(Saved data entries)
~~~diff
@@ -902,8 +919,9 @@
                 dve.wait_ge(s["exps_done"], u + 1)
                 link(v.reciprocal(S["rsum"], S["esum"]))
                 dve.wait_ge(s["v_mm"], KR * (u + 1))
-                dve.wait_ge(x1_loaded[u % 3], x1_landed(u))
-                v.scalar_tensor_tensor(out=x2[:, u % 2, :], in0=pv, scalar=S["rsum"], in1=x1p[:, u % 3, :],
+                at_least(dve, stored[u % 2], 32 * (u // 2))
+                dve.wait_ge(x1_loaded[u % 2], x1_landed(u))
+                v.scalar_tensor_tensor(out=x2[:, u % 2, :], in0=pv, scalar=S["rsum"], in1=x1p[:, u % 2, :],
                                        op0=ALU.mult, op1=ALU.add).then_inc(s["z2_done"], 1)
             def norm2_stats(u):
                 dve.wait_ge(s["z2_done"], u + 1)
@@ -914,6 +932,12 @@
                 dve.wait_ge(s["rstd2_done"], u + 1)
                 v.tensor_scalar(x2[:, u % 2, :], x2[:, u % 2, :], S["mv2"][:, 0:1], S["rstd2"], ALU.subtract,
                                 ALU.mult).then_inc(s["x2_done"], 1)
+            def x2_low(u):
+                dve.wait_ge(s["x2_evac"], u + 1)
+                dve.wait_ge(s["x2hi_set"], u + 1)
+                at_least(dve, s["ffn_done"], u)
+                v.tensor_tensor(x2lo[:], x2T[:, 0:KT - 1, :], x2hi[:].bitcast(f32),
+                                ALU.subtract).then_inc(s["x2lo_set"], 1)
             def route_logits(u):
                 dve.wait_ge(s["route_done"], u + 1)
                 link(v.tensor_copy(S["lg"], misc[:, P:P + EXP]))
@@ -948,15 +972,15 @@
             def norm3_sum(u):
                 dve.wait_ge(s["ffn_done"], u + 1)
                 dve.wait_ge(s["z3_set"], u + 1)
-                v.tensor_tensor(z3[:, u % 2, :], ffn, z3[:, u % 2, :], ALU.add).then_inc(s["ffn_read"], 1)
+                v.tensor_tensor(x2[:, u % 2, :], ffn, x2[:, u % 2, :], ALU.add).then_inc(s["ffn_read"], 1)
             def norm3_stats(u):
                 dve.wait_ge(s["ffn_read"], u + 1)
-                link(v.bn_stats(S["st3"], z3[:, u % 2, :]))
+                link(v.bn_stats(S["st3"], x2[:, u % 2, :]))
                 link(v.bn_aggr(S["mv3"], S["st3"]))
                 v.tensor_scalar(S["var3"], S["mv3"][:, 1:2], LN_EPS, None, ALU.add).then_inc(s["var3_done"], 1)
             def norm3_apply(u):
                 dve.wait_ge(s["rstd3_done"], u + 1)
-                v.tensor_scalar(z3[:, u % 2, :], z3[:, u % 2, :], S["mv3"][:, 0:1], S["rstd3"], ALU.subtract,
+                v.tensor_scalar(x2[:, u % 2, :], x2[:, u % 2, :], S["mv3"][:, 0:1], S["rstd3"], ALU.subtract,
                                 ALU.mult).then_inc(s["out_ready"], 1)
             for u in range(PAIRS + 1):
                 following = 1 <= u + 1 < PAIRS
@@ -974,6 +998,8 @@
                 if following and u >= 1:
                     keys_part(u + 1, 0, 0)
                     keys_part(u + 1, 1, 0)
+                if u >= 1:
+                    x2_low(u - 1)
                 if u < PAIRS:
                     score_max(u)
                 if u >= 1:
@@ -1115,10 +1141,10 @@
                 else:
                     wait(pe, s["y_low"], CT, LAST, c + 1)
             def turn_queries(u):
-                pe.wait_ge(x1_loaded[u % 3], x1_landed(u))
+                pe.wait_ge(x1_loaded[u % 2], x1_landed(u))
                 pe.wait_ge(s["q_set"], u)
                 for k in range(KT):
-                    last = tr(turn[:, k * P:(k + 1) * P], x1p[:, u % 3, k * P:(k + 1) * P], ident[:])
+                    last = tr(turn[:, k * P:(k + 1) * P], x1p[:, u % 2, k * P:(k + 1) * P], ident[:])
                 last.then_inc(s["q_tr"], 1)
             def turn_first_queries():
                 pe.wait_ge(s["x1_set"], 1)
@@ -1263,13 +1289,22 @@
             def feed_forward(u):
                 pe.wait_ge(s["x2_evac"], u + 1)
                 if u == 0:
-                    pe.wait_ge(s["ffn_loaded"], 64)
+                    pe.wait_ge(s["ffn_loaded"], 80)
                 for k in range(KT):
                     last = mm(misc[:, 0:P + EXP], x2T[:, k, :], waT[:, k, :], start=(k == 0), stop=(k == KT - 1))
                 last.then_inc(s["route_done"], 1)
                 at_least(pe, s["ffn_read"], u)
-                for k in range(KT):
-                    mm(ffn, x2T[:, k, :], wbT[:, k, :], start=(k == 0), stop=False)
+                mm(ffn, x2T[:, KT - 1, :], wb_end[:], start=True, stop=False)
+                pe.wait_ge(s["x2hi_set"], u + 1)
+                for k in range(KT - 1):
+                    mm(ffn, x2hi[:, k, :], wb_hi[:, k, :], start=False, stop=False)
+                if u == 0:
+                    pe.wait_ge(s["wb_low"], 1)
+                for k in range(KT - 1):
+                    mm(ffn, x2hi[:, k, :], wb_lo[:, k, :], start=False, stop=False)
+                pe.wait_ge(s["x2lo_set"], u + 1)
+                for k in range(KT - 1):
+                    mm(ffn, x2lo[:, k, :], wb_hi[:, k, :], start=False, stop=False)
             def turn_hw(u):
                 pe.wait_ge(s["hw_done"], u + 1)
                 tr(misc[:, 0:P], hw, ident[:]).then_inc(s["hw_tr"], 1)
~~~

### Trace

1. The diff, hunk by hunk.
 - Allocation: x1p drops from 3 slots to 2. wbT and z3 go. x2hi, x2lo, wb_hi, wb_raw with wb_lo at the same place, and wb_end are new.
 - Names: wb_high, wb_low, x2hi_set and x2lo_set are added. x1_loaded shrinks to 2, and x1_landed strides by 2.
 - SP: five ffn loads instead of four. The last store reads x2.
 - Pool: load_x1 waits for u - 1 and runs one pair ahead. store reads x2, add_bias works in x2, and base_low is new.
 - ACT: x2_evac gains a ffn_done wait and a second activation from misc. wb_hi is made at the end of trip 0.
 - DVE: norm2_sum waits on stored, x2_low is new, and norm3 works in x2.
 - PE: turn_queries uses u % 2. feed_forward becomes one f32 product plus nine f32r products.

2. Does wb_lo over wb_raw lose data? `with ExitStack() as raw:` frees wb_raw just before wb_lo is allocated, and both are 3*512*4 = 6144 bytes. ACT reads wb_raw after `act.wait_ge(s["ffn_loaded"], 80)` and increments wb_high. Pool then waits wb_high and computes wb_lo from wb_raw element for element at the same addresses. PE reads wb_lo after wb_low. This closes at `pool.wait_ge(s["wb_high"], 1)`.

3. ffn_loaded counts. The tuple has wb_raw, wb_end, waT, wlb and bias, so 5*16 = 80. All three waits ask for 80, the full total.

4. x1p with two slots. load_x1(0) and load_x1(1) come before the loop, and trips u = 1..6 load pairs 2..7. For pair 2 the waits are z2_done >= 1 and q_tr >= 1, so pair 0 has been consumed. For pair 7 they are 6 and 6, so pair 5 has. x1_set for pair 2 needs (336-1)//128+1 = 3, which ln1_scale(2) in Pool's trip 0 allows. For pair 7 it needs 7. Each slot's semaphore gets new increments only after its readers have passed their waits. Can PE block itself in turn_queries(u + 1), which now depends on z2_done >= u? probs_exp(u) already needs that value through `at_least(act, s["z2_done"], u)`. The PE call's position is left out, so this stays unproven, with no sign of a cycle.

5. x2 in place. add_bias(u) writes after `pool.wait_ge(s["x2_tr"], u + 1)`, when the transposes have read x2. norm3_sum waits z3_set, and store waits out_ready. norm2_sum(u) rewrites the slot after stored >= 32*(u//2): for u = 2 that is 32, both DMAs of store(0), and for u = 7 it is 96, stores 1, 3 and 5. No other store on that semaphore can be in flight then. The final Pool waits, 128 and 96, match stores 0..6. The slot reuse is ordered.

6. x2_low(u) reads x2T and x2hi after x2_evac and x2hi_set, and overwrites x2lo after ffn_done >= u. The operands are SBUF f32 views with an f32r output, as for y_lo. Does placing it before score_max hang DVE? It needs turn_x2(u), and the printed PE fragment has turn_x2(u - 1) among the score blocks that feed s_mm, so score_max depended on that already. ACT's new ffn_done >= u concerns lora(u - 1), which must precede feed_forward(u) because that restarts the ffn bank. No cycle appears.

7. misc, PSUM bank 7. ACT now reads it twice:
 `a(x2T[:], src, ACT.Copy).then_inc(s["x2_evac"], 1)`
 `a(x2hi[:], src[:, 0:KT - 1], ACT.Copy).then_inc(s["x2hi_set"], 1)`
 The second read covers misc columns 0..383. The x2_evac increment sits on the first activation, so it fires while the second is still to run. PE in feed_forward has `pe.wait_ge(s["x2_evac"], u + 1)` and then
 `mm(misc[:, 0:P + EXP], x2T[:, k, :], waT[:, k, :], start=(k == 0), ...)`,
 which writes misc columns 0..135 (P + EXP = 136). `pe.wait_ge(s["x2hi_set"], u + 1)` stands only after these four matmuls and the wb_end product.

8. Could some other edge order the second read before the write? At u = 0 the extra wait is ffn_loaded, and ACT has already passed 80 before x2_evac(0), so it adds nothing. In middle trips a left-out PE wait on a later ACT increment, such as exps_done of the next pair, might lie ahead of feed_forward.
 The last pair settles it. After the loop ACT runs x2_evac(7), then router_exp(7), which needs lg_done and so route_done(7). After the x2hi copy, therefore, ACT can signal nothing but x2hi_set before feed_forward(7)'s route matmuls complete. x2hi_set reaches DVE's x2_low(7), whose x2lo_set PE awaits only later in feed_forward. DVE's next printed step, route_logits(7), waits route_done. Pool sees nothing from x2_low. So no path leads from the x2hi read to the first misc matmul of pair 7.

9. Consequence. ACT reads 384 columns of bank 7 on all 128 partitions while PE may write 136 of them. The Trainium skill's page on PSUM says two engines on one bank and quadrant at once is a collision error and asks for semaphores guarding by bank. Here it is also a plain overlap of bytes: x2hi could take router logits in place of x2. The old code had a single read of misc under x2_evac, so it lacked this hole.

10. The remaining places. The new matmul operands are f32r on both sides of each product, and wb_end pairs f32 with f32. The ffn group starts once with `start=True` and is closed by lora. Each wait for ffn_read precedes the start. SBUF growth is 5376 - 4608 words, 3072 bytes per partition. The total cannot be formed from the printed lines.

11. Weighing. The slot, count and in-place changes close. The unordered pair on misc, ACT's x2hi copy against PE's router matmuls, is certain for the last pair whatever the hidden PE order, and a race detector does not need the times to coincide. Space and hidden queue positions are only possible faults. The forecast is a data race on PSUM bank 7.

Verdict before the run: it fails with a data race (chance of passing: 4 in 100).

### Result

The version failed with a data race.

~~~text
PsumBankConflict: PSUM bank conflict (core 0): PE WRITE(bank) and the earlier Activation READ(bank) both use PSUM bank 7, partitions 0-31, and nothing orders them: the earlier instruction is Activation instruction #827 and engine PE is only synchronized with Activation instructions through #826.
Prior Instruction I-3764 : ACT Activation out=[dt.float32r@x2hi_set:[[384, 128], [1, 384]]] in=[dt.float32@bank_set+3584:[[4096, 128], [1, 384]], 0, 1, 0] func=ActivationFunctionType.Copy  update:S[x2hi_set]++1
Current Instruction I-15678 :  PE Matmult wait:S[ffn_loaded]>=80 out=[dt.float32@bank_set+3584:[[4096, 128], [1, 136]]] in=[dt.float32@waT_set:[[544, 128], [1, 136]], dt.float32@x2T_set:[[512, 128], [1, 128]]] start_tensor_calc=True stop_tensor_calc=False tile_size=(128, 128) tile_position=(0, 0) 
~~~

PROMPT: Look through the records above for the string "ahead", then copy every line that has it.

SOLVED EXERCISE:
 - Pool: load_x1 waits for u - 1 and runs one pair ahead. store reads x2, add_bias works in x2, and base_low is new.
8. Could some other edge order the second read before the write? At u = 0 the extra wait is ffn_loaded, and ACT has already passed 80 before x2_evac(0), so it adds nothing. In middle trips a left-out PE wait on a later ACT increment, such as exps_done of the next pair, might lie ahead of feed_forward.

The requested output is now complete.